__INPUT FOR THIS TASK__.
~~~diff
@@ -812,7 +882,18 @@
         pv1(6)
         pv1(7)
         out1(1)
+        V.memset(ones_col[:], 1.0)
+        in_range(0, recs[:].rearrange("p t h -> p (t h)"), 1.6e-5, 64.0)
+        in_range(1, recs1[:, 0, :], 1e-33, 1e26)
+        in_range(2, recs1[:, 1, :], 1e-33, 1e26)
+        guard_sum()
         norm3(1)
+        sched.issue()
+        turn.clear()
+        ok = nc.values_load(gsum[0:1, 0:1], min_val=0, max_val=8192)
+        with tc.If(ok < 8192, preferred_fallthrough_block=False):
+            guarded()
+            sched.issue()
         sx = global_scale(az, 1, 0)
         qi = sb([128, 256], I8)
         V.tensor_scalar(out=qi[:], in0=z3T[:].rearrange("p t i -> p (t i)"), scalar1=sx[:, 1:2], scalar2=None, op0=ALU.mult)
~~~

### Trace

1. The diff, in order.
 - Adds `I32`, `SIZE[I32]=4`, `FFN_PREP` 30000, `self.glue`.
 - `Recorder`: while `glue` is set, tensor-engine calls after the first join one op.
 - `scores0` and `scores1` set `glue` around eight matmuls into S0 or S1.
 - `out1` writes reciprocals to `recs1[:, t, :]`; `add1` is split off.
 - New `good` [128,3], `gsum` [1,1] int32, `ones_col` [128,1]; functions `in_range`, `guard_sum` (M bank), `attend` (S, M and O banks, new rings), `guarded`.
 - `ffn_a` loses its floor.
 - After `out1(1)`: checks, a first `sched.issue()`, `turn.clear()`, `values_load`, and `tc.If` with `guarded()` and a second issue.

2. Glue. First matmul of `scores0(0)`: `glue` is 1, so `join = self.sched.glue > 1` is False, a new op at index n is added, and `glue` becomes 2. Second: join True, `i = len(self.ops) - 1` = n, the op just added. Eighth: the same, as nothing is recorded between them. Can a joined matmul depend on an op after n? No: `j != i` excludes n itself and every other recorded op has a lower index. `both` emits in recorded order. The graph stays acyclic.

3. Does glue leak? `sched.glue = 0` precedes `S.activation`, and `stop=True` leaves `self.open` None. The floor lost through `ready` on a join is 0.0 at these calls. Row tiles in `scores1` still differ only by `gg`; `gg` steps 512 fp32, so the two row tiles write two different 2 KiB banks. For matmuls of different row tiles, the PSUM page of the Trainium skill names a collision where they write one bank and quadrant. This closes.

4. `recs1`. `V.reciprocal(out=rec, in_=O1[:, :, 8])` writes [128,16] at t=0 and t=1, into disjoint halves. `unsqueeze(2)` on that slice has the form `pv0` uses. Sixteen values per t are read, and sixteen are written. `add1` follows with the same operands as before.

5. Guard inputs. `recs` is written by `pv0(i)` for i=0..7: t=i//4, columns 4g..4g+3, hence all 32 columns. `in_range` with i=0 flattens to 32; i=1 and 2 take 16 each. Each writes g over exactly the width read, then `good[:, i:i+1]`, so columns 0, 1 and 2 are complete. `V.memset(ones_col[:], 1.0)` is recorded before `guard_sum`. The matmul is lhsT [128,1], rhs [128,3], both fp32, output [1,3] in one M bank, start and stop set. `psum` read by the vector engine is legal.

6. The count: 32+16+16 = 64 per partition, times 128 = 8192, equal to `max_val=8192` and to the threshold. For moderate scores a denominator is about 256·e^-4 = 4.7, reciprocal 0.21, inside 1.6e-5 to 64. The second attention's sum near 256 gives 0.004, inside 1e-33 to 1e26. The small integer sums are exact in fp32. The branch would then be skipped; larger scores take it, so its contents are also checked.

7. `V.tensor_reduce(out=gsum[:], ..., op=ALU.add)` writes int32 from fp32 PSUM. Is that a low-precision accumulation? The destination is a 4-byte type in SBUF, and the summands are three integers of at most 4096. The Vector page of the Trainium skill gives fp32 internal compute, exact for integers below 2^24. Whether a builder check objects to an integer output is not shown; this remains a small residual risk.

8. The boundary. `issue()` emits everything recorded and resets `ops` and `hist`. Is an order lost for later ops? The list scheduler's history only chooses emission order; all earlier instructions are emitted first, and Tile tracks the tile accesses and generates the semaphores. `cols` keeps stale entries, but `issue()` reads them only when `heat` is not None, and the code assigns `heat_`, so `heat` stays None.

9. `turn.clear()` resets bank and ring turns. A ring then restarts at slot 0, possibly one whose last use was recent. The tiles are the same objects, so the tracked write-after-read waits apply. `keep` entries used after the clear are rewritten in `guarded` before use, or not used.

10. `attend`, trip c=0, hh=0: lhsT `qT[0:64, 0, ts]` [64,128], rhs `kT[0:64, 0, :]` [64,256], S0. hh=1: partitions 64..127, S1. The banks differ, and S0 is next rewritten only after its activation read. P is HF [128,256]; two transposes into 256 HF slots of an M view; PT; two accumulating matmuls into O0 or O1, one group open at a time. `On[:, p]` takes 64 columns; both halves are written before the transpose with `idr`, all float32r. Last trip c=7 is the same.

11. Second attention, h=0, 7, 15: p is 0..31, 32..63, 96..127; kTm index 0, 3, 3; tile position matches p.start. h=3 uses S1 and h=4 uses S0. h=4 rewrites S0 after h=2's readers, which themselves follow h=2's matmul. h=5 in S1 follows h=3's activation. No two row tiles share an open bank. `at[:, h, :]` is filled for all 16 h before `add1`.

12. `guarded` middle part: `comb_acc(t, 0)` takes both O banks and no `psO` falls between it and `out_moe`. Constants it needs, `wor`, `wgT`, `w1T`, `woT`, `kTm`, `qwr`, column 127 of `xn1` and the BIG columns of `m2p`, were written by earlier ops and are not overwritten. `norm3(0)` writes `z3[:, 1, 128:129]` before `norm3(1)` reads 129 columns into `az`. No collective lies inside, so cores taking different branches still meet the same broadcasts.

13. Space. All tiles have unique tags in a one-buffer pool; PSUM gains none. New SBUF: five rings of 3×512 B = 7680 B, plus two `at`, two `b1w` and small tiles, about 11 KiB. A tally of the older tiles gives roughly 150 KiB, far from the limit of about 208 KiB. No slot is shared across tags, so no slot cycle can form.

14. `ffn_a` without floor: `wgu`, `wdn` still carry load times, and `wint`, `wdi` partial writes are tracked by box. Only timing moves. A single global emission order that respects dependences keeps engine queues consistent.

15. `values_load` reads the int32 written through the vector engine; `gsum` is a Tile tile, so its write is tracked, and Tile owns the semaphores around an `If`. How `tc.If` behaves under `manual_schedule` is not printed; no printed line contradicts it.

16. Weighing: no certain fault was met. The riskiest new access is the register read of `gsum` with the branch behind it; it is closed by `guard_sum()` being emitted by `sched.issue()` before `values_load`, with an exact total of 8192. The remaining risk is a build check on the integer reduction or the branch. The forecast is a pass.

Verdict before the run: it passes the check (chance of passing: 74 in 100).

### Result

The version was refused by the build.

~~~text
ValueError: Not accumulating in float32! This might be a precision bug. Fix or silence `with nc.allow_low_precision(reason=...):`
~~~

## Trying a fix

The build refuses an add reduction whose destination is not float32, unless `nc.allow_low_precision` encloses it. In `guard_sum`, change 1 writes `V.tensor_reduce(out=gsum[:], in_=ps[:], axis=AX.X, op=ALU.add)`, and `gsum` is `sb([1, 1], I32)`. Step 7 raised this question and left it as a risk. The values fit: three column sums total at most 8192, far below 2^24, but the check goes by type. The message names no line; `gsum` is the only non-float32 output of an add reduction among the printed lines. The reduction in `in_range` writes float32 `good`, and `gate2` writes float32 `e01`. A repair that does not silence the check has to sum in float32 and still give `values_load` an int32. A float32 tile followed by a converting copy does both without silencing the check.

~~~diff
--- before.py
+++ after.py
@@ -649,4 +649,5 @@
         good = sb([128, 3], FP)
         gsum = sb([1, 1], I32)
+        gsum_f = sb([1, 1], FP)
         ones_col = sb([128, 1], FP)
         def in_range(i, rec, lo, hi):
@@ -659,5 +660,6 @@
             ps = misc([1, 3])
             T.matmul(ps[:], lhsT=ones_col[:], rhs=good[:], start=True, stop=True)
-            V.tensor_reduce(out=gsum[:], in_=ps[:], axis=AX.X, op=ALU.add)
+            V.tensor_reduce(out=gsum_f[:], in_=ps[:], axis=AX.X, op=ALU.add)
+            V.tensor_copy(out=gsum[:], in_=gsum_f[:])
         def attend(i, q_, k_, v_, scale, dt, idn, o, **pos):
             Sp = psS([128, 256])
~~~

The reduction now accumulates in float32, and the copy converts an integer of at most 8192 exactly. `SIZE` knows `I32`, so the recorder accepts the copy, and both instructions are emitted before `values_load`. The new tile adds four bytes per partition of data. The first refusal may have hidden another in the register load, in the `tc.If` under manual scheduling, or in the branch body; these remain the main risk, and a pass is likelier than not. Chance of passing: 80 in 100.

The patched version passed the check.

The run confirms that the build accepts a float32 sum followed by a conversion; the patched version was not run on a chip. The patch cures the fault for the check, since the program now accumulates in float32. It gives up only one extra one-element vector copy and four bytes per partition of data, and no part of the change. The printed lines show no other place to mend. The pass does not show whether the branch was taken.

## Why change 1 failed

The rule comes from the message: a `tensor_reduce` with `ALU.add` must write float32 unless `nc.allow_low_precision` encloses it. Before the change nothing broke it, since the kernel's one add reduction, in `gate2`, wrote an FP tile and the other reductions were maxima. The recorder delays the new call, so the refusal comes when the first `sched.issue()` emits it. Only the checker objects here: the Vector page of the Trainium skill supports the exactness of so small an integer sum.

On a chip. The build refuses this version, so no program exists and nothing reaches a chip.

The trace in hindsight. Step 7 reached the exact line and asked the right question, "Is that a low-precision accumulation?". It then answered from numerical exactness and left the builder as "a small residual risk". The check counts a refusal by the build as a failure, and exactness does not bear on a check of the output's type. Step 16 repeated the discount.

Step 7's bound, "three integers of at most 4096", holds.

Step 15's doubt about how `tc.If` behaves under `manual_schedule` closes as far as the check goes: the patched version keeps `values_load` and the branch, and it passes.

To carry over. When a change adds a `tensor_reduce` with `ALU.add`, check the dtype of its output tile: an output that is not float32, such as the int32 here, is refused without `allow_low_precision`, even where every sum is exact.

__GOAL OF THE EXERCISE__. Using only the entries above, output the line with "line contradicts it.", the line with "ValueError: Not accumulating", and all lines between them, exactly as they stand.

__ANSWER TO THIS PROBLEM__.
15. `values_load` reads the int32 written through the vector engine; `gsum` is a Tile tile, so its write is tracked, and Tile owns the semaphores around an `If`. How `tc.If` behaves under `manual_schedule` is not printed; no printed line contradicts it.

16. Weighing: no certain fault was met. The riskiest new access is the register read of `gsum` with the branch behind it; it is closed by `guard_sum()` being emitted by `sched.issue()` before `values_load`, with an exact total of 8192. The remaining risk is a build check on the integer reduction or the branch. The forecast is a pass.

Verdict before the run: it passes the check (chance of passing: 74 in 100).

### Result

The version was refused by the build.

~~~text
ValueError: Not accumulating in float32! This might be a precision bug. Fix or silence `with nc.allow_low_precision(reason=...):`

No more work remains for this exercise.